Immer mehr Menschen leiden im Alter an Demenzerkrankungen und verlieren damit nicht nur ihr Gedächtnis, sondern auch ihren Orientierungssinn. Viele an Demenz Erkrankte verirren sich schon auf kurzen Spaziergängen und werden oft erst nach stundenlanger Suche gefunden. Mit eigens entwickelten Ortungssystemen etwa in Armbanduhren sollen Betroffene wieder mehr Lebensqualität erhalten und im Notfall schneller aufgespürt werden. Doch die „Überwachung" mit derzeit verfügbaren Ortungsgeräten ist hinsichtlich der Privatsphäre der Patienten durchaus auch bedenklich. Wir sprachen mit Ali Celik, Geschäftsführer des ambulanten Pflegedienstes PFLEGE optimal in Krefeld, was er von dem Einsatz dieser Geräte hält.

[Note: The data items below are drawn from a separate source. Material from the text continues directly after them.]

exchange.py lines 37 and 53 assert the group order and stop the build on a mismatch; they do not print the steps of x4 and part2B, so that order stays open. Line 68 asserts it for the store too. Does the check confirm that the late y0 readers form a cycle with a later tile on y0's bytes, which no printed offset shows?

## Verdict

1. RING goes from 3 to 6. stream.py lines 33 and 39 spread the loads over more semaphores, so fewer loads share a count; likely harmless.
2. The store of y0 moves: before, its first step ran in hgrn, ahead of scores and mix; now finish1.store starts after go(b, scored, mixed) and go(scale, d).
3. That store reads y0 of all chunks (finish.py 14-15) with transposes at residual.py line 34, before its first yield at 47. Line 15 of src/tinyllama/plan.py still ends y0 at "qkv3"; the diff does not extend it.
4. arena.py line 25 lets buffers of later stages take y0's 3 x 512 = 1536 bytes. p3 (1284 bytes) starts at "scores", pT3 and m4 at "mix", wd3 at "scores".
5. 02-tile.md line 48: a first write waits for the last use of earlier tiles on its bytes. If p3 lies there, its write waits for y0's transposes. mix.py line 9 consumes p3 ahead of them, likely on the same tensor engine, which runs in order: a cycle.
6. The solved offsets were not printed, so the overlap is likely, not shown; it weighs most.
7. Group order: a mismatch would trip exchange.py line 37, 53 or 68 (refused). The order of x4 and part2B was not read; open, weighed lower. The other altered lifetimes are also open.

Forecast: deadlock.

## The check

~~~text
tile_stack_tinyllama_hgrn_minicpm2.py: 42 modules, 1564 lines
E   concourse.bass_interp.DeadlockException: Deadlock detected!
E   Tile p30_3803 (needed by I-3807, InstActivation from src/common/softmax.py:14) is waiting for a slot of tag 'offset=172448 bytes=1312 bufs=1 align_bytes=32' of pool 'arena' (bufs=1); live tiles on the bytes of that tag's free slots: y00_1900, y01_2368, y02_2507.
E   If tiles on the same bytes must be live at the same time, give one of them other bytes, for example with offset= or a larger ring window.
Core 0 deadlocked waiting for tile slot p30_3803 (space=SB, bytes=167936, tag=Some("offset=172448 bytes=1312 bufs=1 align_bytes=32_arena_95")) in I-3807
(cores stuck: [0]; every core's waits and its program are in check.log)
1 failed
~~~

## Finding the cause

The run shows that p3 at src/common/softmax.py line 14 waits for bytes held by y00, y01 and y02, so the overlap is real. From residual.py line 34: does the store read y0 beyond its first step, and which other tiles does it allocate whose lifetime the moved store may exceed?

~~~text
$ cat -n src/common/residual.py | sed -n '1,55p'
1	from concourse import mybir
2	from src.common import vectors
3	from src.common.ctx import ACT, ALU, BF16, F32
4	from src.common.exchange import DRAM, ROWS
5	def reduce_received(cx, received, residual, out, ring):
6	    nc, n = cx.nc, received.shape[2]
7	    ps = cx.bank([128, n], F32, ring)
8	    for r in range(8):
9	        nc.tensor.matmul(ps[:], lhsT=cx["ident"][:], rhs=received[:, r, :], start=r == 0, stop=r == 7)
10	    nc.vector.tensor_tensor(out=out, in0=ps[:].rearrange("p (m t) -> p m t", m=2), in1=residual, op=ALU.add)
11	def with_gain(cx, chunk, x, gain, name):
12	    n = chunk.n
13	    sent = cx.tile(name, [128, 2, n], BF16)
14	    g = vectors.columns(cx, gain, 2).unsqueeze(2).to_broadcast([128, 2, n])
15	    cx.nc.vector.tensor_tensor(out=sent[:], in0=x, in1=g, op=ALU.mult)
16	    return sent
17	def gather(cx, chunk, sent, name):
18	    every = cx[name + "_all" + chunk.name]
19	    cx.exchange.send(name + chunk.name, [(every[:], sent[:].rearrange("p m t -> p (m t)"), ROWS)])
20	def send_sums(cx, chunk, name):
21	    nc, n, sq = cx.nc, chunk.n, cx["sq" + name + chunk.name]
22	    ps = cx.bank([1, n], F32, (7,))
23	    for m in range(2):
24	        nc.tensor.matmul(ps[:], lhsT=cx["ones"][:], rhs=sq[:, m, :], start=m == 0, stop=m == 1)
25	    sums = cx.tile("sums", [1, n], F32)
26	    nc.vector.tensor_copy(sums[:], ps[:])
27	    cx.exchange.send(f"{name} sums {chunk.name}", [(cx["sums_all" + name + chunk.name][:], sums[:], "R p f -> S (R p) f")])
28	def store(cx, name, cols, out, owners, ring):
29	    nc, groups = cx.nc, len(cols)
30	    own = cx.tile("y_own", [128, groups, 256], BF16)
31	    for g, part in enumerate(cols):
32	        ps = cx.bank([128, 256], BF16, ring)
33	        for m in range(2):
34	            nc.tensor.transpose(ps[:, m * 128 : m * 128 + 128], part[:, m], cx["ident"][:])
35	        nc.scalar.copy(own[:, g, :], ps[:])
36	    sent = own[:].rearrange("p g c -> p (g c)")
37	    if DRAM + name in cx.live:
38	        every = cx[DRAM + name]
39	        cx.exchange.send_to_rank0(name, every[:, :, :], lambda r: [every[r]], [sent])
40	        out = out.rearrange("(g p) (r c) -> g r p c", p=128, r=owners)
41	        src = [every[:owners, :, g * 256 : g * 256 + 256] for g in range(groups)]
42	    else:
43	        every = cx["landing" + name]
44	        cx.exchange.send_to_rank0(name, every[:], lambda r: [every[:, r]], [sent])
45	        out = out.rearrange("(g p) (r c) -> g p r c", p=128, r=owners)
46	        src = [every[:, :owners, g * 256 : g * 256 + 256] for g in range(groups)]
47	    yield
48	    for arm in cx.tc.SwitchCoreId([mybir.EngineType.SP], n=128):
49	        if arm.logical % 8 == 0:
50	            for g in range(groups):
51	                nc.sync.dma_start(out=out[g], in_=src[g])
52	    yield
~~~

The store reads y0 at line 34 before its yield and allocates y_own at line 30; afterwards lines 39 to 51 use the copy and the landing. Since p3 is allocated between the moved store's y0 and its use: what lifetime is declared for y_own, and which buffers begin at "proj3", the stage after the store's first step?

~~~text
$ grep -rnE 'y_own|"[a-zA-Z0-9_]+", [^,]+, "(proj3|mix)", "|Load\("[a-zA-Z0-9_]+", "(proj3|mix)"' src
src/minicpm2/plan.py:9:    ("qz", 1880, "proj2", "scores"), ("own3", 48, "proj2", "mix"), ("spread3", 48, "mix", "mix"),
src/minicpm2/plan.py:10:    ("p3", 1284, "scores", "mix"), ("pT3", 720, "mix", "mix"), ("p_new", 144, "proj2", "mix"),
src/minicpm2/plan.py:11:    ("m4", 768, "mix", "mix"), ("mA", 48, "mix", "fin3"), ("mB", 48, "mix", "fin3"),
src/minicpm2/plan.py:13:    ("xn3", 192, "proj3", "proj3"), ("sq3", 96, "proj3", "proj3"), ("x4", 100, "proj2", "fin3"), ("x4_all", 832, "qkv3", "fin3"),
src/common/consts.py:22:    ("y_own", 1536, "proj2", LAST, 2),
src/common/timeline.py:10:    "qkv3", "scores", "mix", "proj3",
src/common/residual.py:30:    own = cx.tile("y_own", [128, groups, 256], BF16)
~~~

Die Einschränkung der Bewegungsfreiheit einer an Demenz erkrankten Person wirkt sich häufig negativ auf ihr Wohlbefinden aus. Mit den Ortungssystemen kann sich das ändern, weil Betroffene wieder mehr Eigenständigkeit gewinnen. Wie sehen Sie das?
Das ist richtig. Oft sind vor allem die Angehörigen diejenigen, die die Bewegungsfreiheit einschränken, weil sie zu Recht oder auch zu Unrecht Sorge um ihre an Demenz erkrankten Verwandten haben.
Welche Erfahrungen haben Sie bislang mit solchen Ortungssystemen gemacht?
Einige wenige Erfahrungen konnten wir in der ambulanten Pflege schon machen. Da die Betroffenen und auch die Entscheider über den Einsatz solcher Lösungen noch nicht besonders technikaffin und auch noch nicht sehr informiert sind, werden die Ortungssysteme aktuell noch sehr selten eingesetzt.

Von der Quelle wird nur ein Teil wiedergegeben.